I left my hostel this morning intending to check out this work-in-progress cathedral that, according to my map, was located right outside the "Sagrada Familia" stop. I hopped onto the metro and was a little surprised to see that the Sagrada exit was only two stops down the line. I jumped out at Sagrada, walked around a bit, and then... Realized that there's a huge difference between Sagrada and Sagrada Familia. Like a 2 mile difference.

Yikes. Go me!

Since I'm conserving me metro tickets, I decided to just hike the city, purposely getting lost and seeing where I'd end up. Barcelona is such a beautiful city and it's so well designed that even if you get lost, it's very easy to find yourself again. And it's so clean that even when I found myself on the poorer side of town, it wasn't too shabby.

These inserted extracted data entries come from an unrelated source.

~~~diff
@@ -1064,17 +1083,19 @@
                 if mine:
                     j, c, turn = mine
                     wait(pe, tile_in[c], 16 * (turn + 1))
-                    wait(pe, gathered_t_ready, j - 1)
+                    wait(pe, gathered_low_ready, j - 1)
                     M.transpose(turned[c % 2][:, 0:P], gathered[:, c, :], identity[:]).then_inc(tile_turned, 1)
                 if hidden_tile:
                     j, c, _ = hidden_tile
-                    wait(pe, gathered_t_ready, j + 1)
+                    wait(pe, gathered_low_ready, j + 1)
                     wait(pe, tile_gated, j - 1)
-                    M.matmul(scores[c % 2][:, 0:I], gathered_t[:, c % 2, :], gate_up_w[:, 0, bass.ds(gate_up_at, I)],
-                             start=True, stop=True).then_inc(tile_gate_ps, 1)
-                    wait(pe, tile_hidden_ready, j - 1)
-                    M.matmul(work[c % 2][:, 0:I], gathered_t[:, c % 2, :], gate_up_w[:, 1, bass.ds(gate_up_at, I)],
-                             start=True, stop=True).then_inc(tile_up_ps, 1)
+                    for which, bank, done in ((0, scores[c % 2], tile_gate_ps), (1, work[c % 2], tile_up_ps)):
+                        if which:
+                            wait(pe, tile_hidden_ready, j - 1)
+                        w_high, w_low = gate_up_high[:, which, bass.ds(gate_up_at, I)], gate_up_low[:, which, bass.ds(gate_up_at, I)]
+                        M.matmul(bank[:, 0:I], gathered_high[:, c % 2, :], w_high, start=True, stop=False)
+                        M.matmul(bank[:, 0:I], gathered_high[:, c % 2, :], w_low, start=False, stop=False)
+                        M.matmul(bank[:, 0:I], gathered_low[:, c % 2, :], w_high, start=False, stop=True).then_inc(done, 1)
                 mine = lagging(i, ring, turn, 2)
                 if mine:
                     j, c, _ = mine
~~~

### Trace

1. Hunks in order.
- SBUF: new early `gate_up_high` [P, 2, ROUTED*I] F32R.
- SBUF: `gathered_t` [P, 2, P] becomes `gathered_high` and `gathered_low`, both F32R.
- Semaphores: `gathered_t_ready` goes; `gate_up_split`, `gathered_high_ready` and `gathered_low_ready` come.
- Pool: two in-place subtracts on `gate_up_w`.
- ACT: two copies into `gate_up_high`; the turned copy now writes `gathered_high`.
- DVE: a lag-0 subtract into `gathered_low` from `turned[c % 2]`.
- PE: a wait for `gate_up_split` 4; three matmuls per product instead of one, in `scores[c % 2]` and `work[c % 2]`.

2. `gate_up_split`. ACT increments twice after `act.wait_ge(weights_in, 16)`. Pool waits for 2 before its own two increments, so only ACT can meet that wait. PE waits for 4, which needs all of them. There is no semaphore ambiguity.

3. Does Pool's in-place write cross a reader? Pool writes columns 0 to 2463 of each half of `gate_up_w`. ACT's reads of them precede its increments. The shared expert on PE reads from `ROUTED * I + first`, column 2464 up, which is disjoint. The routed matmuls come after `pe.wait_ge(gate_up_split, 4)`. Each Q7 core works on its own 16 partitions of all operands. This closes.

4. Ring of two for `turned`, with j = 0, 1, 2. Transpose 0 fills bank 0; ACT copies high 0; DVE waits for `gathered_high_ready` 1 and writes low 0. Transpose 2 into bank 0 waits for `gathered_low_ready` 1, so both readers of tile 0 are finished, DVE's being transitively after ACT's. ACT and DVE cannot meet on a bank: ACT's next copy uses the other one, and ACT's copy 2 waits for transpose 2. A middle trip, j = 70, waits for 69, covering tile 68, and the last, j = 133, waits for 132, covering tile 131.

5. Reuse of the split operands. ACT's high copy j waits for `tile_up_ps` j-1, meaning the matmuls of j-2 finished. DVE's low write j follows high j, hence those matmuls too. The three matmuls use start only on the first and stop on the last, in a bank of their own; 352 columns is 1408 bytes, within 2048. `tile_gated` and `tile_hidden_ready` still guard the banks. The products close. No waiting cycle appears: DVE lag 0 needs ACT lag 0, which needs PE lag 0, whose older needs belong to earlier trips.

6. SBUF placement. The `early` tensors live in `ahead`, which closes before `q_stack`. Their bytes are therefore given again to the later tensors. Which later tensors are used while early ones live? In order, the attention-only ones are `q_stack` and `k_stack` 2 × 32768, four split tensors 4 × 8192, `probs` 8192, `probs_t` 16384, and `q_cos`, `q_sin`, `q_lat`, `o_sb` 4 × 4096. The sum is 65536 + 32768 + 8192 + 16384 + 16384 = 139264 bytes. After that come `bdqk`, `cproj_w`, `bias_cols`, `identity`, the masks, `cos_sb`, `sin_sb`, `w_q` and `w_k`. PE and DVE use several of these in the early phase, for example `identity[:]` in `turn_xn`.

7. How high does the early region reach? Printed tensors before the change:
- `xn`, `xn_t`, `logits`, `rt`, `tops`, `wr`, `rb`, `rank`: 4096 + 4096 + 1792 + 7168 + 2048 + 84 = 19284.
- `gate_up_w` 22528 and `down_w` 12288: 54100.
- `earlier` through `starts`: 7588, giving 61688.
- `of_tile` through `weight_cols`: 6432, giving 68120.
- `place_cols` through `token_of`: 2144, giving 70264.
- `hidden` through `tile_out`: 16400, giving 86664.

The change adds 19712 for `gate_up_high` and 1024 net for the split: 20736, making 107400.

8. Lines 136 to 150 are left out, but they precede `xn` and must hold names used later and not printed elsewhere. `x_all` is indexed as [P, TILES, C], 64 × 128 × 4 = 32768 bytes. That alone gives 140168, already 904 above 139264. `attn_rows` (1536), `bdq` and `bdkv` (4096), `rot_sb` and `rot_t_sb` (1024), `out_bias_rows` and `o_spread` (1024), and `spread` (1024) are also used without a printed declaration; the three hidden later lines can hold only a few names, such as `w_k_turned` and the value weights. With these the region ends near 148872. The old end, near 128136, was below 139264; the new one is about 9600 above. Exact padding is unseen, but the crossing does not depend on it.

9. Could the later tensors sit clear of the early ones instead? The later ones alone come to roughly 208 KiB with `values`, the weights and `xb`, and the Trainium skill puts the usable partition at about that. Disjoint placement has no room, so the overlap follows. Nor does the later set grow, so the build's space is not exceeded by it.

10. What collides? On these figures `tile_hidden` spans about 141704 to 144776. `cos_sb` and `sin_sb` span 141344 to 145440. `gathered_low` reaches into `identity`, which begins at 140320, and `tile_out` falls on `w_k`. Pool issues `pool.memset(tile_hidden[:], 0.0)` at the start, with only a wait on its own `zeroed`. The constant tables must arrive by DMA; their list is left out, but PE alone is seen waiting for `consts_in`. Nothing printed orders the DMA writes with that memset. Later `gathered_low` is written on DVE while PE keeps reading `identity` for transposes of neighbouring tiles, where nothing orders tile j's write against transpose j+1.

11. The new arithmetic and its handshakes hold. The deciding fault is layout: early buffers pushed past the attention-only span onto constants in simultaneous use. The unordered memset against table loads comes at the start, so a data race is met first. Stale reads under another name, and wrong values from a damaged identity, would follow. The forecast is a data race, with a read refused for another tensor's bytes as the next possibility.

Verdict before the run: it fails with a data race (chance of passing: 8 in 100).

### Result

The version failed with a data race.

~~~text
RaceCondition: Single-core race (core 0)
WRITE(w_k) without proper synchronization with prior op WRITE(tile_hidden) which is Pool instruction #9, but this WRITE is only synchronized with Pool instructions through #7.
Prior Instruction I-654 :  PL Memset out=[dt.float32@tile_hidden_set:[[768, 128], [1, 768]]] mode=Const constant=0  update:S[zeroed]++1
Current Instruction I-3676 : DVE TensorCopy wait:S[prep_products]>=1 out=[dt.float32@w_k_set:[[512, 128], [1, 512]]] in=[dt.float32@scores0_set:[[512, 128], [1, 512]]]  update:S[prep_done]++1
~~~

I managed to find my way to the beach and through several parks, heading from my hostel which is more to the northeast side of town all the way to the far south of the city (no small distance!). And from there I managed to look back towards the city with a happy sigh...


You can't really tell in this picture, but from where I was standing I could actually see that Sagrada Familia cathedral I'd initially left my hostel to see, all the way back from the seaside! What the heck?! Or so I said to myself, feeling like that cathedral, that I'd spent a good chunk of time looking for earlier, was purposely messing with me. I knew it would be about an hour walk to get to where it was, but I couldn't let that thing get away with openly mocking me!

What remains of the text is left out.